Table 1 Comparison of the most important the advantages and disadvantages of the reviewed previous methods to an analytics model for customers’ basket

According to the review of the research conducted in the field of the TelecoVAS customer basket, it was found that the proposed methods face many challenges such as inaccuracy, recall, precision, and error rate. Therefore, in this paper we combined the X-Means algorithm, the ensemble learning system, and the N-List structure to analyze the customer portfolio of a mobile telecommunication company and provide value-added services. The X-Means algorithm is used to determine the optimal number of clusters and clustering of customers in a mobile telecommunication company. The ensemble learning algorithm is also used to assign categories to new customers, and finally to the N-List structure for customer basket analysis.

The proposed method

The proposed method in this paper is based on X-Means clustering algorithms [21], N-List structure [14] for extracting frequent patterns, and ensemble learning system to provide attractive value added services to telecommunication customers. This section describes the stages of service delivery using the proposed hybrid approach. Important parts of the proposed method are as follows:

Data preprocessing

Once the data enters into the proposed system, inappropriate samples must be distinguished and removed as part of a preprocessing phase to keep data consistency. There are some popular ways to apply preprocessing to the data, such as:

  • Clearing

  • Collecting

  • Transferring

  • Reducing

In this paper, we use data clearing method. In the proposed strategy, we check the data, and if the row or column contains null or unused values, the mean of the next and previous values will be calculated and replaced with the null ones. Data clearing eliminates outliers and produces more consistent data.

Data normalization

Data normalization is used to increase clustering accuracy. At the preprocessing stage, in order to obtain better results, we normalize the behavior information of the telecommunication customers between [0,1]. In other words, all datasets are mapped into matrices, and matrix rows are normalized. Normalization is done due to achieve higher accuracy [22]. To normalize the values of each dataset, we use (1).

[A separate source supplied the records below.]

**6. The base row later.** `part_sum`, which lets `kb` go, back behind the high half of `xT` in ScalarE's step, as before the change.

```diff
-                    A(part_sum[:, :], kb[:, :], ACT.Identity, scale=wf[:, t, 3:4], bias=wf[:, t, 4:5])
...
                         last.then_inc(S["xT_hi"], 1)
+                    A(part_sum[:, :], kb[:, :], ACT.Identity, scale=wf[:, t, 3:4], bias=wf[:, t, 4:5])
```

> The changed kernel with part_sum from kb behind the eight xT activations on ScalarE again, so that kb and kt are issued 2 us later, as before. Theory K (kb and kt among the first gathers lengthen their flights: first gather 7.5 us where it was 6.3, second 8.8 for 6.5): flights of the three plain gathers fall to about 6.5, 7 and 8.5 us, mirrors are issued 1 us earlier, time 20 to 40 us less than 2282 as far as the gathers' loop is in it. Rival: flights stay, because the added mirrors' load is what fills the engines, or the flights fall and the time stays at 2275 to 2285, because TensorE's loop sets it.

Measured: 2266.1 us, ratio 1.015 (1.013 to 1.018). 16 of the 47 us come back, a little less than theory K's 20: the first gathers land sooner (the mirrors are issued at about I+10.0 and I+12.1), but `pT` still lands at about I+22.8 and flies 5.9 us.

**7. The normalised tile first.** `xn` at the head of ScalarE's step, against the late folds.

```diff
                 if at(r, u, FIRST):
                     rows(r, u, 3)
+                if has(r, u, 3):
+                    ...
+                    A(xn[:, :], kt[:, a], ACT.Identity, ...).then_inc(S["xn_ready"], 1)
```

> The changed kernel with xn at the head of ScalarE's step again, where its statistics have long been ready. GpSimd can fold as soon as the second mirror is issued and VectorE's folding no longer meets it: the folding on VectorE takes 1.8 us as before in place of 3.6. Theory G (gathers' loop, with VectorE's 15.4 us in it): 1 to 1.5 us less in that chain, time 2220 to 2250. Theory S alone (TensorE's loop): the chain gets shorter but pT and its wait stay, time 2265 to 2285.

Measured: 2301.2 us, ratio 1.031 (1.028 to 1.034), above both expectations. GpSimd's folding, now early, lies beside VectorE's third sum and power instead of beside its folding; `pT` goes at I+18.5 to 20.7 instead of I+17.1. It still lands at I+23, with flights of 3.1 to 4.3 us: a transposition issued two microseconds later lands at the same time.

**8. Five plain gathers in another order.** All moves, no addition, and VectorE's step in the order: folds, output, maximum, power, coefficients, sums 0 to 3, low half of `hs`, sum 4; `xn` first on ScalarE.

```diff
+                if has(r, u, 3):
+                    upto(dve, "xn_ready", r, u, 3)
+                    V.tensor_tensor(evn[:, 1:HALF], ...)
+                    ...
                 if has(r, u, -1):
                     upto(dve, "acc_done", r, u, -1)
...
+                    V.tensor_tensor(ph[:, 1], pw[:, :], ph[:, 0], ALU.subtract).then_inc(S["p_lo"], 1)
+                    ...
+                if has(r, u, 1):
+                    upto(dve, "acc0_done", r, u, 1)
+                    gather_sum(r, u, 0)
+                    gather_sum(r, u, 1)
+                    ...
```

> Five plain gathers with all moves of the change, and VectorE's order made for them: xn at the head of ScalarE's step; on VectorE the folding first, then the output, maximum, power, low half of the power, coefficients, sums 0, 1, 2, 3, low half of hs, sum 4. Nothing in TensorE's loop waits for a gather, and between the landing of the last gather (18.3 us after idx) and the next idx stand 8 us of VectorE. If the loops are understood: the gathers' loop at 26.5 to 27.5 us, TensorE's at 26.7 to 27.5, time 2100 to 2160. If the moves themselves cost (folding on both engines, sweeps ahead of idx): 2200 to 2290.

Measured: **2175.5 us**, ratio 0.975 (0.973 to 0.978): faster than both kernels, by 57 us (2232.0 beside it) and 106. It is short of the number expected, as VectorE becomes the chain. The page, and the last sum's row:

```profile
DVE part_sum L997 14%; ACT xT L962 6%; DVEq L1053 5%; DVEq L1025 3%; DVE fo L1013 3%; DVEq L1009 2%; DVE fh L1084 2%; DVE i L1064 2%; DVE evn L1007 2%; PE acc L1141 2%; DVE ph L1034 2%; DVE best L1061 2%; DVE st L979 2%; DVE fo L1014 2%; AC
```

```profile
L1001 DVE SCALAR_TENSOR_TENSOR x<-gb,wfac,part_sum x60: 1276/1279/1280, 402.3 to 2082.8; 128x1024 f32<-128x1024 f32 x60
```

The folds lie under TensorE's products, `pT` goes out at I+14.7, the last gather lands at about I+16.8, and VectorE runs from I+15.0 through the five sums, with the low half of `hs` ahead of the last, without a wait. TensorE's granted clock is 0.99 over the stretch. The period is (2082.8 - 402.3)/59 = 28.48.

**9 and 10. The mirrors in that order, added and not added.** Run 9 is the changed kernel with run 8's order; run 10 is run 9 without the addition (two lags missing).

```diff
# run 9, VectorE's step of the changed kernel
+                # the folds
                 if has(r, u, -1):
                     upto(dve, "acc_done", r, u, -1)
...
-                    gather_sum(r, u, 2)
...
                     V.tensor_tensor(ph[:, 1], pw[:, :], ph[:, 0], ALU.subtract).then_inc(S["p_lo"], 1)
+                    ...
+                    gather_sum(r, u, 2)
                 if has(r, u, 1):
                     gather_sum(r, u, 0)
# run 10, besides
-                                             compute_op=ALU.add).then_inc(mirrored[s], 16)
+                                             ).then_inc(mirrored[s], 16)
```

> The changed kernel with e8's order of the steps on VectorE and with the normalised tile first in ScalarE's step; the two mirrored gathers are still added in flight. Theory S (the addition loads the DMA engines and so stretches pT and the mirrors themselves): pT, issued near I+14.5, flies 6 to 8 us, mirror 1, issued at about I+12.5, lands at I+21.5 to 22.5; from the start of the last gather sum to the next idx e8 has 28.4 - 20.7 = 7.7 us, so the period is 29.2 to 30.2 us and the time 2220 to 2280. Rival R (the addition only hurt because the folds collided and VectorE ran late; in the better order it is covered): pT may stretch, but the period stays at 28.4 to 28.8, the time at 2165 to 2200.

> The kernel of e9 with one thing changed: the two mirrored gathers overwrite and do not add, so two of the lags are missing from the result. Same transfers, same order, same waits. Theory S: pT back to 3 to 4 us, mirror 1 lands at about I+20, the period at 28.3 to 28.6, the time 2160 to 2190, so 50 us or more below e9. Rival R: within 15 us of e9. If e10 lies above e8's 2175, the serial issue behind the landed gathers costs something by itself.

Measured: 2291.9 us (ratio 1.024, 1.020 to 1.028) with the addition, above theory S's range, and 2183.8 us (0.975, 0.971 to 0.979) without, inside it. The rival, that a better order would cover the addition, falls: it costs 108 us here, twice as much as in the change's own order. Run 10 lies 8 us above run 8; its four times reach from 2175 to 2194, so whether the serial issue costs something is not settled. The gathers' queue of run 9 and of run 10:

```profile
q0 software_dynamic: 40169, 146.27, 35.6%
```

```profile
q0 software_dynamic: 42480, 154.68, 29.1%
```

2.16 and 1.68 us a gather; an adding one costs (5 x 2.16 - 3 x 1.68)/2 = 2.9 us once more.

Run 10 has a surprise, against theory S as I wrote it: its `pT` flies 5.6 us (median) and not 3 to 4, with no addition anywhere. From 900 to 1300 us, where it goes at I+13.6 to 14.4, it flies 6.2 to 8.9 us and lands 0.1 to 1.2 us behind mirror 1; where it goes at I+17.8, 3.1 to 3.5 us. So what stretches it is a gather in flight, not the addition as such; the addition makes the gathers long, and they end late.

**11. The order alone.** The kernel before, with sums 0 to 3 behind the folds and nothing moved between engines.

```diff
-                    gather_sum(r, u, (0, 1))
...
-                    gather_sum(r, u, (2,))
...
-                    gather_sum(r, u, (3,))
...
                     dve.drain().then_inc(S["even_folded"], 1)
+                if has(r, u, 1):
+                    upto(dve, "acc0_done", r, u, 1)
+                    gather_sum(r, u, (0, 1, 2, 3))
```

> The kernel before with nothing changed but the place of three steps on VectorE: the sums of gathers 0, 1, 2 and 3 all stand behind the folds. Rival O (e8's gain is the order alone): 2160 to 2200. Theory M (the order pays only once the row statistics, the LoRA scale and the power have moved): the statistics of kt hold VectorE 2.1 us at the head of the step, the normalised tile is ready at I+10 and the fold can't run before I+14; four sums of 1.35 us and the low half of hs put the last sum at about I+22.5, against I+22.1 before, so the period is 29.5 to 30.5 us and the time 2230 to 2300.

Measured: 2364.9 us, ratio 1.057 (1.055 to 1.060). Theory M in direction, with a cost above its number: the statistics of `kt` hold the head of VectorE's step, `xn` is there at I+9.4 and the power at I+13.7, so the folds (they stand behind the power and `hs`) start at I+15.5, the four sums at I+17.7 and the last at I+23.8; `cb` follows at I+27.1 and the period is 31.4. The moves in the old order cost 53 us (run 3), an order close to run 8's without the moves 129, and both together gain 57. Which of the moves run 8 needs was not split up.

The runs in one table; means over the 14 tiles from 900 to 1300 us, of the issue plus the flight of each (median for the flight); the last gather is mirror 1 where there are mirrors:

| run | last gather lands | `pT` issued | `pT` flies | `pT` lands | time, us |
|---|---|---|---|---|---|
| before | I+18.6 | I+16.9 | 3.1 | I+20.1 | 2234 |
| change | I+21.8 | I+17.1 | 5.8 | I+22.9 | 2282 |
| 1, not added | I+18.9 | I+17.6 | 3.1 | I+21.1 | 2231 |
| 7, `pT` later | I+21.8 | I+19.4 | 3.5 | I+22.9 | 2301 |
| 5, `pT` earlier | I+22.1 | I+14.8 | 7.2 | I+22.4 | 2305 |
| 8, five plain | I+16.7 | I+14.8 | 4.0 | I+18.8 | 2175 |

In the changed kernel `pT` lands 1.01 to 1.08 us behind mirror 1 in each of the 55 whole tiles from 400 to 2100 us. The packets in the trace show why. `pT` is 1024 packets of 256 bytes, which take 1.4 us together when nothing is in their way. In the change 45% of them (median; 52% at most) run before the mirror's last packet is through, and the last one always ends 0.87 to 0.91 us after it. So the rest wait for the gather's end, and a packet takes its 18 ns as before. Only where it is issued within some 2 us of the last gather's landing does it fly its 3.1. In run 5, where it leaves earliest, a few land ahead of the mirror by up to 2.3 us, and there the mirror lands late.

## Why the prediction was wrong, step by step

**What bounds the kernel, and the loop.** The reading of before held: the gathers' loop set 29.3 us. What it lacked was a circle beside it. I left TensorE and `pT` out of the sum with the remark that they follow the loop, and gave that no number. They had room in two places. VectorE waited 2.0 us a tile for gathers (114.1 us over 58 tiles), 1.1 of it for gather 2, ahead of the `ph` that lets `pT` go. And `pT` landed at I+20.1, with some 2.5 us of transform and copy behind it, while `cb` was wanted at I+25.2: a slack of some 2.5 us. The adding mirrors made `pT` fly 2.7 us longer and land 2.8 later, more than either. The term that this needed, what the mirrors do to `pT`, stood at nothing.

$${\text{Normalize}}\left( x \right) = \frac{{\left( {{\text{x}} - {\text{X}}_{{{\text{min}}}} } \right)}}{{\left( {{\text{X}}_{{{\text{max}}}} - {\text{X}}_{{{\text{min}}}} } \right)}}$$
(1)

where Xmax and Xmin are the maximum and minimum values in the range of my X property. After normalizing the data, the values of all the attributes fall within the range [0,1]. Min–Max normalization is easier than other normalization methods and performs the normalization process faster. For this reason, the Min–Max normalization algorithm is used in this paper.

Customers clustering using XK-means algorithm

In this paper, we used a combination of K-Means [23] and X-Means algorithm together for clustering customer based on behavior information. The combination of K-Means and X-Means clustering algorithm is called XK-Means algorithm.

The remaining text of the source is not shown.